Verified step by step guidance1
Step 1: Define the variables. Let the width of the rectangular part of the window be 'w' and the height of the rectangular part be 'h'. The radius of the semicircle will be 'r', which is equal to half the width of the rectangle (r = w/2).
Step 2: Express the total perimeter constraint. The perimeter consists of the two heights of the rectangle, the width of the rectangle, and the circumference of the semicircle. The total perimeter is given by: P = 2h + w + πr, where r = w/2.
Step 3: Write the light transmission function. The light admitted by the window is the sum of the light transmitted by the rectangle and the semicircle. The rectangle transmits light proportional to its area (A_rectangle = w * h), while the semicircle transmits half as much light per unit area (A_semicircle = (1/2) * (1/2)πr²). The total light transmission is: L = w * h + (1/4)πr².

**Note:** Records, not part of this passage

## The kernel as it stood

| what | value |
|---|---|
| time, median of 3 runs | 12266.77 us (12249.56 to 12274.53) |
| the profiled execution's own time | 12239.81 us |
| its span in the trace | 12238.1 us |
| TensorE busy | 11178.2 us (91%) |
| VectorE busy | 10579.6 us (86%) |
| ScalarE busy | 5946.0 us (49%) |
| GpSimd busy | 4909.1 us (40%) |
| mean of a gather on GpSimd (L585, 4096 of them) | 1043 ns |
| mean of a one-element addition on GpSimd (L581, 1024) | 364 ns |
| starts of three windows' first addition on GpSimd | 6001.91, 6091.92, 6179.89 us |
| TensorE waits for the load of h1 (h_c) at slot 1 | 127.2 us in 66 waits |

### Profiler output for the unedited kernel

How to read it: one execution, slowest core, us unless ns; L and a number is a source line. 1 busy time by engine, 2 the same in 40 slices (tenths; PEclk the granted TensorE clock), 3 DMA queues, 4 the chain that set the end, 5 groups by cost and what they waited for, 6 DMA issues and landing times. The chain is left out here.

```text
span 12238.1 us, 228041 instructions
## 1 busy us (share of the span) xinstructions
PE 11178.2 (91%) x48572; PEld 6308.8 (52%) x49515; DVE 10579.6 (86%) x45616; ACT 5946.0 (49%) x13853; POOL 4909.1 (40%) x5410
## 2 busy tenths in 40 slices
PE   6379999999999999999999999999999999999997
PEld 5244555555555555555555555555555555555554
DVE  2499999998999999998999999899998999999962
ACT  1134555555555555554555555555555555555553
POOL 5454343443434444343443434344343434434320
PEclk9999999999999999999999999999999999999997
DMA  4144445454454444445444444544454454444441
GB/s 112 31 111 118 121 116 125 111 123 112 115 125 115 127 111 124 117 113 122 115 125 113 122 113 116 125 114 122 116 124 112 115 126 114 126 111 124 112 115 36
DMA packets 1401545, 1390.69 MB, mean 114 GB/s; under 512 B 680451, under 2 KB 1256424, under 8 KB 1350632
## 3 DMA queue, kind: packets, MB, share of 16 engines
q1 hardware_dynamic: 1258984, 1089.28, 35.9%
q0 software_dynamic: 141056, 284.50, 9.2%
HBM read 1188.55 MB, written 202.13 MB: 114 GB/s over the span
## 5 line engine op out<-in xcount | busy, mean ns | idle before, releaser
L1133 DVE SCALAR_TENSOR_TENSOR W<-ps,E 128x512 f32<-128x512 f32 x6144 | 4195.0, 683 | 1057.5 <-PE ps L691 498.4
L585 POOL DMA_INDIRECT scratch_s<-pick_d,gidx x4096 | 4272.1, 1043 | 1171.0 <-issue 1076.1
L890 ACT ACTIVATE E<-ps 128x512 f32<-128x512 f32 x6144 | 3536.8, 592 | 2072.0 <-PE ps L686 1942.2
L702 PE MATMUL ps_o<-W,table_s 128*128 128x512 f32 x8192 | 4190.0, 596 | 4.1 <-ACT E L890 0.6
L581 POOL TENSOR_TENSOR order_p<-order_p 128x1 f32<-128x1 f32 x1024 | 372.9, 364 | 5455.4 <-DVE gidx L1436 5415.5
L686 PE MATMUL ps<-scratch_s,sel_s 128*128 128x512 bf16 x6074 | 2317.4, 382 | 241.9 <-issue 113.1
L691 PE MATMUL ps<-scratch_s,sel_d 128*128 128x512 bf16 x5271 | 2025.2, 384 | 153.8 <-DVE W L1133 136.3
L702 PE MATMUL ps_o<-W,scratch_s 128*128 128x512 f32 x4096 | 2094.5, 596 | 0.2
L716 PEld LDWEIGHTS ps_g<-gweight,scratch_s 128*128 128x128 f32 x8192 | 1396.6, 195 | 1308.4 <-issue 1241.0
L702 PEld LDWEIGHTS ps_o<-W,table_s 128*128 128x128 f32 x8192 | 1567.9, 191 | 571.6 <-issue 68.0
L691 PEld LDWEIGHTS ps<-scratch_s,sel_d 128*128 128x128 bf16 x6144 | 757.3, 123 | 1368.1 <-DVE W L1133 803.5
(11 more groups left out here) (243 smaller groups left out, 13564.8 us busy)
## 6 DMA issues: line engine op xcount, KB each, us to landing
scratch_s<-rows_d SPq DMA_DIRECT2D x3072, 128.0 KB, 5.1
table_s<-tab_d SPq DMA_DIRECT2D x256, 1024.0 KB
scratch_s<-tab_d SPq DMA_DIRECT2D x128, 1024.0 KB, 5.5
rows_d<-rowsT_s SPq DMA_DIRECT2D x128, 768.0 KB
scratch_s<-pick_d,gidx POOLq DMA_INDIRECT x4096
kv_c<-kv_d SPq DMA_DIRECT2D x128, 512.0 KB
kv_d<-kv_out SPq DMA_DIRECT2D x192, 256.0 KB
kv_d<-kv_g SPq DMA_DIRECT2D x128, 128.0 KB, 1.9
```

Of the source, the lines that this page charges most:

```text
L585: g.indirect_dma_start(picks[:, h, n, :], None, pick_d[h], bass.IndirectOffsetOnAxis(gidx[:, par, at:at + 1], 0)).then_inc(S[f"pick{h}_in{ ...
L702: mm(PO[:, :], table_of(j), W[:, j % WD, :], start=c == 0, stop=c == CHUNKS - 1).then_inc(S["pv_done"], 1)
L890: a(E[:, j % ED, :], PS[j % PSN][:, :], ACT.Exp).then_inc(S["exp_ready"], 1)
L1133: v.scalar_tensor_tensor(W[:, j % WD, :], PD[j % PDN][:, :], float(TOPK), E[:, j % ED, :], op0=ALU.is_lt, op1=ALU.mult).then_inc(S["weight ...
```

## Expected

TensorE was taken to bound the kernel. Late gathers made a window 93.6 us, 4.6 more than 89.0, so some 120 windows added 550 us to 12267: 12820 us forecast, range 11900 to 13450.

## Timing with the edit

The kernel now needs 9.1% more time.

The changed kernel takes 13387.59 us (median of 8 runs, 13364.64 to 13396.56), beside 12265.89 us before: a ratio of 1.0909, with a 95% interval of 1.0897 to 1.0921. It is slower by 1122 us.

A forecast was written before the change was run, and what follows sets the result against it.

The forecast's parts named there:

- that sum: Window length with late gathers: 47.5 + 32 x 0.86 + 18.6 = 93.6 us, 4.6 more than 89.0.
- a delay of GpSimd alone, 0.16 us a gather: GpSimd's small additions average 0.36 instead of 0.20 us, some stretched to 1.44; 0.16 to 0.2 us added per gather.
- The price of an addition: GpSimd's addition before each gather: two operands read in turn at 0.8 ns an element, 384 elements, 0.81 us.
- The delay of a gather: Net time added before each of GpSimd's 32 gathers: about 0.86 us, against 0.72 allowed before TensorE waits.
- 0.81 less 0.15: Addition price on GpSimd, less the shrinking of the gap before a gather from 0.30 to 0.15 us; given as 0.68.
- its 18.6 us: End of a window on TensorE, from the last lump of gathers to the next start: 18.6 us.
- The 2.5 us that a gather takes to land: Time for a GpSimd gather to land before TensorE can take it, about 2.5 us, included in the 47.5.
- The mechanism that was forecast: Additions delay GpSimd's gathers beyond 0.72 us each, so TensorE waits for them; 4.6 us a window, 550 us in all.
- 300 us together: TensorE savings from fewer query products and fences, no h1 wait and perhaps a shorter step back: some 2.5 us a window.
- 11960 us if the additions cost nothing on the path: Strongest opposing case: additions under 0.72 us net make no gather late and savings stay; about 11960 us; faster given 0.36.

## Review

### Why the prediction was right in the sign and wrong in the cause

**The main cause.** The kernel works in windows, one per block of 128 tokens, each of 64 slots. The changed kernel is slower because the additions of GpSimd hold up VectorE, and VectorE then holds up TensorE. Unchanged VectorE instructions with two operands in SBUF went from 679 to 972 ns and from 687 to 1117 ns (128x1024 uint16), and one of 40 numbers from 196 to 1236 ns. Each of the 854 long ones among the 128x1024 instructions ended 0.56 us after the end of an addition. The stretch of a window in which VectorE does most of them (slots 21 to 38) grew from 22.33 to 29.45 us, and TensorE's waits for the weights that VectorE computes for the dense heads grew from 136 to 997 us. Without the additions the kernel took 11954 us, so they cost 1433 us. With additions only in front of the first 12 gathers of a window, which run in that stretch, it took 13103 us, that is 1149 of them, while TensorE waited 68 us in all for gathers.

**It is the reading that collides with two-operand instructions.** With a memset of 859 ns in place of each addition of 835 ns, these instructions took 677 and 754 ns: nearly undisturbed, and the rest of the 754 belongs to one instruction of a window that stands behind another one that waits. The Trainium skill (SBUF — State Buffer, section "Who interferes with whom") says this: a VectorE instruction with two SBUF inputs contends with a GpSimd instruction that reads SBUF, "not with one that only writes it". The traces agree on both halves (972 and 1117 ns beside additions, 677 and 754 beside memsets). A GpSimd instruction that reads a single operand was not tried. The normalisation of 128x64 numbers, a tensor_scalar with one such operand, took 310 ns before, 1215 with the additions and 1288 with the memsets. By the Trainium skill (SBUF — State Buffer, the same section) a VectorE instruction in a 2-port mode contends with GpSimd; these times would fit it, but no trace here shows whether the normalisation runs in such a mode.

Step 4: Substitute the perimeter constraint into the light transmission function. Use the relationship from Step 2 to express 'h' in terms of 'w' and 'P', then substitute this into the light transmission function to reduce the number of variables.
Step 5: Maximize the light transmission function. Use calculus to find the critical points of the function L with respect to 'w'. Take the derivative of L with respect to 'w', set it equal to zero, and solve for 'w'. Verify that the solution gives a maximum by checking the second derivative or using other methods.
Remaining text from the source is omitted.